The American Heart Association defines food is medicine (FIM) as the provision of healthy food such as produce prescriptions, medically tailored groceries and medically tailored meals to treat, manage or prevent diet-related health conditions in a way that is integrated with and paid for by the health care sector. Patients are referred to these services by a health care professional, health care organization or health insurance plan.

Preliminary evidence suggests that incorporating FIM programs into health care may improve health outcomes, reduce health care utilization and costs, address health disparities and reduce nutrition and food insecurity for patients living with diseases impacted by what they eat. Robust research funded by Health Care by Food, as well as among the broader FIM community, seeks to identify clinical efficacy and cost effectiveness to sustainably support and scale access for improved diet-related disease outcomes. An inherent challenge is that FIM as a health care intervention lacks a standard definition to successfully take FIM to scale and fully integrate it into the health care delivery system. Stakeholders and policymakers must establish a standardized and targeted definition for FIM interventions.

Recognizing the inextricable link between nutrition and health, and the soaring burden and cost of diet-related health conditions, FIM interventions are increasingly gaining attention from policymakers, payors and health care professionals as a promising approach to address acute and chronic health conditions in the health care setting. Food is medicine is distinct from, yet complementary to, food and nutrition assistance programs and population-level healthy food policies and programs.

Food Is Medicine Interventions

A FIM treatment plan for an individual with a defined medical diagnosis must be prescribed by a health care professional or health plan. These plans are often accompanied by nutrition education and/or counseling and paired with support services provided by registered dietitian nutritionists or community health workers. Food sourcing varies across FIM programs and often incorporates community partners. FIM interventions commonly include:
Healthy Food Prescription Programs

Produce Prescriptions

Produce prescriptions (PRx) are designed to increase access to fruits and vegetables for those who either have or are at risk for a diet-related condition. These may take the form of a financial incentive, in which participants receive vouchers or electronic cards to purchase or redeem fruits and vegetables of their choice at a retail store, farmers market or online. Alternatively, participants may receive a box of fruits and vegetables, commonly with pre-selected produce. Typically, PRx are provided to people who screen positive for food insecurity in a clinical setting or have a low income and a diet-related chronic condition, such as type 2 diabetes.

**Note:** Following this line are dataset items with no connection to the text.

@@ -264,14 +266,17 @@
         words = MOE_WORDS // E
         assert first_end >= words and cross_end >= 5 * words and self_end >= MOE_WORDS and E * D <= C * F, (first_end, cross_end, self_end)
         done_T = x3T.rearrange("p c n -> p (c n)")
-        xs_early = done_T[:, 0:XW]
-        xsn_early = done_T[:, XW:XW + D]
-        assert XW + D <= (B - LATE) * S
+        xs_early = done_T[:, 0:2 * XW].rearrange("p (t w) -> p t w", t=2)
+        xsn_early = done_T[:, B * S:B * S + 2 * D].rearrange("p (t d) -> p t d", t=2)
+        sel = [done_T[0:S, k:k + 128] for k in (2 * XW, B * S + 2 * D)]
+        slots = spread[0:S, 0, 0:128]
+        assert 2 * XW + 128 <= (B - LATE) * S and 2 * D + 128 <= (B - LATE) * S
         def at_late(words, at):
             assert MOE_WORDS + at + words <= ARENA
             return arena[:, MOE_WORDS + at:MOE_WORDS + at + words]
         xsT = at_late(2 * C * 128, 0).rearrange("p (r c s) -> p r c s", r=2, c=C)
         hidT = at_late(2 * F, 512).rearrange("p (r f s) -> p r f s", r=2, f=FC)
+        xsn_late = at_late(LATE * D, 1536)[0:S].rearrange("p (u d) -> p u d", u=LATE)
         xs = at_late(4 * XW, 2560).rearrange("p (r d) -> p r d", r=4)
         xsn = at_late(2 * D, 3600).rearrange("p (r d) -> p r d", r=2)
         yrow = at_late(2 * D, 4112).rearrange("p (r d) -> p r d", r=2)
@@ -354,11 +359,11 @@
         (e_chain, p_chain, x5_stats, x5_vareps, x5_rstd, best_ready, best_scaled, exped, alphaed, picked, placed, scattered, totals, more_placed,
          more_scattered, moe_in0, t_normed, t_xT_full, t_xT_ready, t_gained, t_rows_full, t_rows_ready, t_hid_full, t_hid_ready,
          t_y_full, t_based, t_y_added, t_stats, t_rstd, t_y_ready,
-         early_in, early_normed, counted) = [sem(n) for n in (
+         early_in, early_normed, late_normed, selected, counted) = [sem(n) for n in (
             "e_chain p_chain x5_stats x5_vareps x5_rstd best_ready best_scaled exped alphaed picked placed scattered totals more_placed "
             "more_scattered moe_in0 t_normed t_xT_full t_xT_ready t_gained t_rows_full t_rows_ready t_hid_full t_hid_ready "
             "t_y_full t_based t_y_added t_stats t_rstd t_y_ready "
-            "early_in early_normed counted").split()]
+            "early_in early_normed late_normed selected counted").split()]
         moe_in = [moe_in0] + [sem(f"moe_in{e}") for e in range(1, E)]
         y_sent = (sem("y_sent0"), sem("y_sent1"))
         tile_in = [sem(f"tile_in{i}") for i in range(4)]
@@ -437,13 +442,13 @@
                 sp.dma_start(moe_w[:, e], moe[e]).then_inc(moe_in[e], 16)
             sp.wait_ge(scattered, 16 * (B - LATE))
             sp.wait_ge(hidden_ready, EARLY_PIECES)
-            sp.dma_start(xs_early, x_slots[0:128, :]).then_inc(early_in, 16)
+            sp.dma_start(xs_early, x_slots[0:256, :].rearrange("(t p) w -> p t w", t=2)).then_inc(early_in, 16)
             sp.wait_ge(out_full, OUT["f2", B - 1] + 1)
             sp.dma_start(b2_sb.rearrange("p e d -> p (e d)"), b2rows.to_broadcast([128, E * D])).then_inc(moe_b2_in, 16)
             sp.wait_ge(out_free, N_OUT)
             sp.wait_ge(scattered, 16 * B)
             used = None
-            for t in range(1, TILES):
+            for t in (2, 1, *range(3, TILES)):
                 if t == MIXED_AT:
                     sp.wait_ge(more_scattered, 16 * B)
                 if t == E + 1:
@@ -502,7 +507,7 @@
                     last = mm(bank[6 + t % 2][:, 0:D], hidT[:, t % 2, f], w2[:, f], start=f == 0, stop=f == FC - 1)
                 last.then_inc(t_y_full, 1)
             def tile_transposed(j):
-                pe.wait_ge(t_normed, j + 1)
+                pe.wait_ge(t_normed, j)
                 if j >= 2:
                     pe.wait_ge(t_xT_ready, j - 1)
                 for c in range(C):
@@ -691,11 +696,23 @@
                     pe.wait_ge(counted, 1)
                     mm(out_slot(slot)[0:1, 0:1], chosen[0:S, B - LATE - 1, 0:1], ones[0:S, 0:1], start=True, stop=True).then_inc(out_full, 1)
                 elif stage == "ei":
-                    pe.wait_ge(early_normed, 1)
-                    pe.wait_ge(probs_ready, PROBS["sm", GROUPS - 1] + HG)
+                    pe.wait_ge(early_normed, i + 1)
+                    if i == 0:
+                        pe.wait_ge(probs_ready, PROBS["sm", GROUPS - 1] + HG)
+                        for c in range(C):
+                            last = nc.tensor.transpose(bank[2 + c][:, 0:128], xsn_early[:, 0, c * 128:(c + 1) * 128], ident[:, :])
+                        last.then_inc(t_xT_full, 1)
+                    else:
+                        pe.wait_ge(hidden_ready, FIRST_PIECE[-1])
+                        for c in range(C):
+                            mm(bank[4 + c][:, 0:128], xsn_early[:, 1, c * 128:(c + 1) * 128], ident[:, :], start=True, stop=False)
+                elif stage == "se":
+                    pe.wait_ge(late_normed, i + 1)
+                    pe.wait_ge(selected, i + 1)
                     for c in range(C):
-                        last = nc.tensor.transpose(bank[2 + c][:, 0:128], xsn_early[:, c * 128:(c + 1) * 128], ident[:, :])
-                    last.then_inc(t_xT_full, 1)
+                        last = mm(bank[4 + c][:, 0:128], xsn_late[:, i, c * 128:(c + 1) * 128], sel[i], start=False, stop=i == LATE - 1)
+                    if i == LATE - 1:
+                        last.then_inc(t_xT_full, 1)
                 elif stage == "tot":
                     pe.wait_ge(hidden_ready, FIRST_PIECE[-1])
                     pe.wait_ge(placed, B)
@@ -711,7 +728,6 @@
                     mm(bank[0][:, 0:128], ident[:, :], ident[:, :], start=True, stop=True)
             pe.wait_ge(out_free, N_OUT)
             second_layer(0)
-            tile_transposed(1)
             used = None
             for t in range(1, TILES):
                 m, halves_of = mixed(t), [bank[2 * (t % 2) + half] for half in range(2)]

Medically Tailored Groceries

Medically tailored groceries (MTG) provide unprepared or lightly processed foods, including fruits and vegetables, whole grains, legumes and lean proteins—selected by a registered dietitian nutritionist—that are appropriate for the individual’s condition. MTGs can be home delivered, ordered from an online grocery store or picked up at distribution sites such as a food pantry, clinic or food pharmacy, or other community setting. Typically, MTG interventions are for a broad range of people who have at least one diet-related chronic condition and can prepare meals for themselves at home.

Medically Tailored Groceries
Medically Tailored Meals

Medically Tailored Meals

Medically Tailored Meals (MTM) are fully prepared, often home-delivered meals and snacks that are tailored by a registered dietitian nutritionist to meet the nutritional of a person with a diet-related condition. This intervention has been primarily considered for patients living with acute exacerbations of chronic conditions who may be unable to shop for or prepare meals for themselves. These programs typically enroll people experiencing food insecurity or who have low income but who also have at least one chronic health condition (such as heart failure or kidney disease).